The father in my incident was glaring and huffing at me, as though it was somehow my fault that my toddler was being dragged around by his. I don't often have to get involved, but I can't honestly remember a parent being obviously apologetic when I have had to intervene, or ask them to intervene - there always seems to be a sense of resentment at the parent of the child on the receiving end of the bashing!

bigbuttons · 22/11/2013 14:16

if you know you child hits you should be close enough to her ALL THE TIME to stop her hitting either that or not go out.
One of mine went through a phase of biting, it was horrific, like watching Christopher lee in action, so i made damn sure I was stuck to her side like glue during soft play stuff so that she could not hurt another child.

HaroldTheGoat · 22/11/2013 14:20

Shiny that's very harsh. I take it you've never had this particular problem then?

God help she should feel a little sorry for herself.

kungfupannda · 22/11/2013 14:21

I had a snigger at 'Christopher Lee in action'.

That was what DS2 was like - he'd sort of rear back and open his mouth really wide before doing a slow motion lunge, just like a hammer horror vampire.

Fortunately all that palaver gave me time to stick my arm in between him and his intended target. It was a pain, though. Ds1 has only bitten once in his life, and that was a response to being bitten himself. Ds2 left entire mouth prints in my shoulder on more than one occasion.

MrsOakenshield · 22/11/2013 14:23

well done for taking on board what people have been suggesting. I think talking through on the way to an activity, with the sanction of leaving immediately in place, should help both of you a lot.

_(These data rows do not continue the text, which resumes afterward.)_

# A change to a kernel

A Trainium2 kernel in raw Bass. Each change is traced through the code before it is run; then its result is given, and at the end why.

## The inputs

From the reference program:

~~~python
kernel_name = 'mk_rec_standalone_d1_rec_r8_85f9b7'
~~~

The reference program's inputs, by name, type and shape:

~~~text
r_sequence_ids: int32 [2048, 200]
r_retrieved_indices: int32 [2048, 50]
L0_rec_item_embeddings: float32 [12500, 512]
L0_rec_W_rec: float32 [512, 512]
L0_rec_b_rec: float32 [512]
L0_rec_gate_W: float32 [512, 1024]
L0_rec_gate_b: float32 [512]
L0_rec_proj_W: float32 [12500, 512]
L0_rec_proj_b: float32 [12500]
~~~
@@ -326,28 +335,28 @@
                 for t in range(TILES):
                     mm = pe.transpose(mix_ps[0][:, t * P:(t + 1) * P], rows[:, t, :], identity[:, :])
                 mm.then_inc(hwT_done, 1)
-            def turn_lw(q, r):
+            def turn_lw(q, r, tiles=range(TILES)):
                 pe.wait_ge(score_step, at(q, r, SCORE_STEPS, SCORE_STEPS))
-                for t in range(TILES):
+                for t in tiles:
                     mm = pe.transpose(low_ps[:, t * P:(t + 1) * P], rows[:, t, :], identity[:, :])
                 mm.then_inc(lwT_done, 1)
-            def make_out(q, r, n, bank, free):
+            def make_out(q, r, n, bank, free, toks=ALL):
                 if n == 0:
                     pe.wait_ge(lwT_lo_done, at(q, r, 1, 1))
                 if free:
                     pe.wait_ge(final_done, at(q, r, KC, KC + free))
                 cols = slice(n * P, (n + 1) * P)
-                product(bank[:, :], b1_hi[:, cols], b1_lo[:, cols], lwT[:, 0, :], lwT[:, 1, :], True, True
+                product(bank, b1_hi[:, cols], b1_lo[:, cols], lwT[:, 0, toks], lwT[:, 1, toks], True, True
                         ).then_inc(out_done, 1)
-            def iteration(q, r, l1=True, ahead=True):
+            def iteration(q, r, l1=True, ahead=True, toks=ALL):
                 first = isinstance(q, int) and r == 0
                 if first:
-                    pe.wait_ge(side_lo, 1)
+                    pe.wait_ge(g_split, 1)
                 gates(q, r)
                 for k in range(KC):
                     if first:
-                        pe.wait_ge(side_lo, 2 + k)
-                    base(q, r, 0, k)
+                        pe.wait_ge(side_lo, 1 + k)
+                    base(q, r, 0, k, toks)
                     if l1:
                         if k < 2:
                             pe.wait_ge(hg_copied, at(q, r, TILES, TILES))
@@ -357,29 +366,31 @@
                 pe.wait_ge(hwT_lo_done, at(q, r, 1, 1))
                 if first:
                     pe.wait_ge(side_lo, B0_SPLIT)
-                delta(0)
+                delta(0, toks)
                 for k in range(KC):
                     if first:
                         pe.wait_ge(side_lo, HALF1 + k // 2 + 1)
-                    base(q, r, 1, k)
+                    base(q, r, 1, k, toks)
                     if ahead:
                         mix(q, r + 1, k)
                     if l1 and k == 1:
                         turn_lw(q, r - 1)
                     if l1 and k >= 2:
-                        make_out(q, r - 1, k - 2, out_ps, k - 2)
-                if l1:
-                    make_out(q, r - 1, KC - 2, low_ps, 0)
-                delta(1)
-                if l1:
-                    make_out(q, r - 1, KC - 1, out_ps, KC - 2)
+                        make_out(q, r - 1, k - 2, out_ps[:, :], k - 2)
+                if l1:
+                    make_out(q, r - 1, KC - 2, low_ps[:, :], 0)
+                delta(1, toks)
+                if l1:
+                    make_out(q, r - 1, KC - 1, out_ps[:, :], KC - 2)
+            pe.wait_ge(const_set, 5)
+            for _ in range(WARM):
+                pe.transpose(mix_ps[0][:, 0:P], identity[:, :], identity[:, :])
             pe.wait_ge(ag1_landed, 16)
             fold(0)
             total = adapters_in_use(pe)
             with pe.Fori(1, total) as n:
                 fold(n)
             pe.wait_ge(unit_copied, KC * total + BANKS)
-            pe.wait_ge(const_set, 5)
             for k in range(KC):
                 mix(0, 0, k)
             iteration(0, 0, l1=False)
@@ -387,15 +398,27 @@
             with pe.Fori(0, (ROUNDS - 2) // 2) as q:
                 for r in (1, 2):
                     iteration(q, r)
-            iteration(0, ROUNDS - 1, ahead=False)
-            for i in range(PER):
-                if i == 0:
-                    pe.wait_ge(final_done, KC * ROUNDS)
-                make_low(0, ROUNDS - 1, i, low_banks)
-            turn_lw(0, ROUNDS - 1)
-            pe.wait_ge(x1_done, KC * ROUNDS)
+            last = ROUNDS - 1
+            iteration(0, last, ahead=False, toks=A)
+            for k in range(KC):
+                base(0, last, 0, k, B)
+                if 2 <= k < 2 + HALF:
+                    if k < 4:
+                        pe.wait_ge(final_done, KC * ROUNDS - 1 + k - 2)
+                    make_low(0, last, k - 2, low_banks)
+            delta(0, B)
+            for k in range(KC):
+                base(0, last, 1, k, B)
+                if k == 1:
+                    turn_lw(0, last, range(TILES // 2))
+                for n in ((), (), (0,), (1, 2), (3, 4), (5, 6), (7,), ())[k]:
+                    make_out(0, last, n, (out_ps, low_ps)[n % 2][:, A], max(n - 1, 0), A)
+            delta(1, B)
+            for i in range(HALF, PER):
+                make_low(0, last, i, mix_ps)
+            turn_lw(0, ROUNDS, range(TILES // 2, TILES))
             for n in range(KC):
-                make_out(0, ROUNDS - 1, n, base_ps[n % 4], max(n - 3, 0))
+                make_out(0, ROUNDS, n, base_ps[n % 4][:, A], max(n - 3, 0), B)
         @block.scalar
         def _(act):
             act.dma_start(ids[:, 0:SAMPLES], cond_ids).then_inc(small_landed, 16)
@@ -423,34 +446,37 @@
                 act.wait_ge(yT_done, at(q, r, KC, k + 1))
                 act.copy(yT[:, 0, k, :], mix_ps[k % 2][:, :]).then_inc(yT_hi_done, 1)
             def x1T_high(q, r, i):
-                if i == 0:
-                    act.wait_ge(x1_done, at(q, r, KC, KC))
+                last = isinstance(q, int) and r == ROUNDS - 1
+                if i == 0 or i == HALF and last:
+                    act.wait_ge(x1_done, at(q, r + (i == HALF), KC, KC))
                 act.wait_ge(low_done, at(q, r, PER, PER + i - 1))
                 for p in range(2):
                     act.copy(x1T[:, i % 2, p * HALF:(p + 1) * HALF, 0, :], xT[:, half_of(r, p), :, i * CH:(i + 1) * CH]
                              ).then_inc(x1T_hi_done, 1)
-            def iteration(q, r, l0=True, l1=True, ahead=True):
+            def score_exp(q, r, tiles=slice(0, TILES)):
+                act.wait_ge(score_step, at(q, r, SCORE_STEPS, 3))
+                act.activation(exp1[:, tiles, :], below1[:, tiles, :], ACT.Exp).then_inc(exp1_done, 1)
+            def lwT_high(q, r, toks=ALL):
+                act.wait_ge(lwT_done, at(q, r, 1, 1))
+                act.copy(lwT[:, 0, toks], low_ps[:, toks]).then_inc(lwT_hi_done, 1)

I would perhaps start gently moving away from the NCT group as well, 9 children in total is just too much - if it wasn't your NCT group would you even contemplate socialising with such a large group? - I know I wouldn't. Maybe meet up with one or two other mums, and try to keep it outdoors if possible. I wonder if any of the other mums are thinking this, but no-one likes to say, it's just not working any more.

HaroldTheGoat · 22/11/2013 14:30

Kungfu, you describe exactly the move DS does. How old was he when it stopped?

He literally opens his mouth wide and charges to target, like a bleeding shark.

ShinyBlackNose · 22/11/2013 14:34

Harold the op seems to be mention being stressed and lacking headspace a lot. That suggests to me that there's something she's struggling to cope with. Is it really just that her Dd is a hitter or is something else making the op so stressed out? Is that something else the reason why her dd is lashing out? Just asking.

HaroldTheGoat · 22/11/2013 14:38

Ok sorry I read it a different way.

HaroldTheGoat · 22/11/2013 14:38

I've been tarnished by too much AIBU.. Seeing the dark side of every comment Grin

Snowbility · 22/11/2013 14:39

We have encountered children who hit at soft play more than once and my dcs are always upset by it, quite often it ruins their play and the parents of the poorly behaved child are always absent from the scene. IMO if your child hits they should go home everytime as punishment until they learn that you don't get to play with other kids unless you can learn to behave.
I think you should stop feeling sorry for yourself and start taking responsibility - I can't believe you're blaming other people for making you feel bad - that's priceless! Hmm

lill72 · 22/11/2013 14:39

Hands aren't for hitting has been ordered!

Thanks MrsOakenshield - yes I agree 9 children is getting a bit much for me and if I didn't like all the mums (and kids) so much then I would def steer clear. They have been my rocks and still are, so not seeing them would feel a bit odd. We do try to meet outdoors - but tricky when we meet at 3.30pm in winter!!

Oh yes ther other mums feel the same, we actually joked we will have to form sub-groups, the mums with one and the mums with one child! Ahhh, I think the solution is short and sweet each week!

shinyblacknose - really? I am upset, not feeling sorry for myself.

kungfupanda - I am always mortified and remove DD immediately. I would never do what you say that parent was doing.

I am sorry but if someone comes up to me attacking me about my child in a calm not agrressive tone, how am I supposed to calm and not upset? And speak calmy back to them? It is very hard to feel calm in this situation.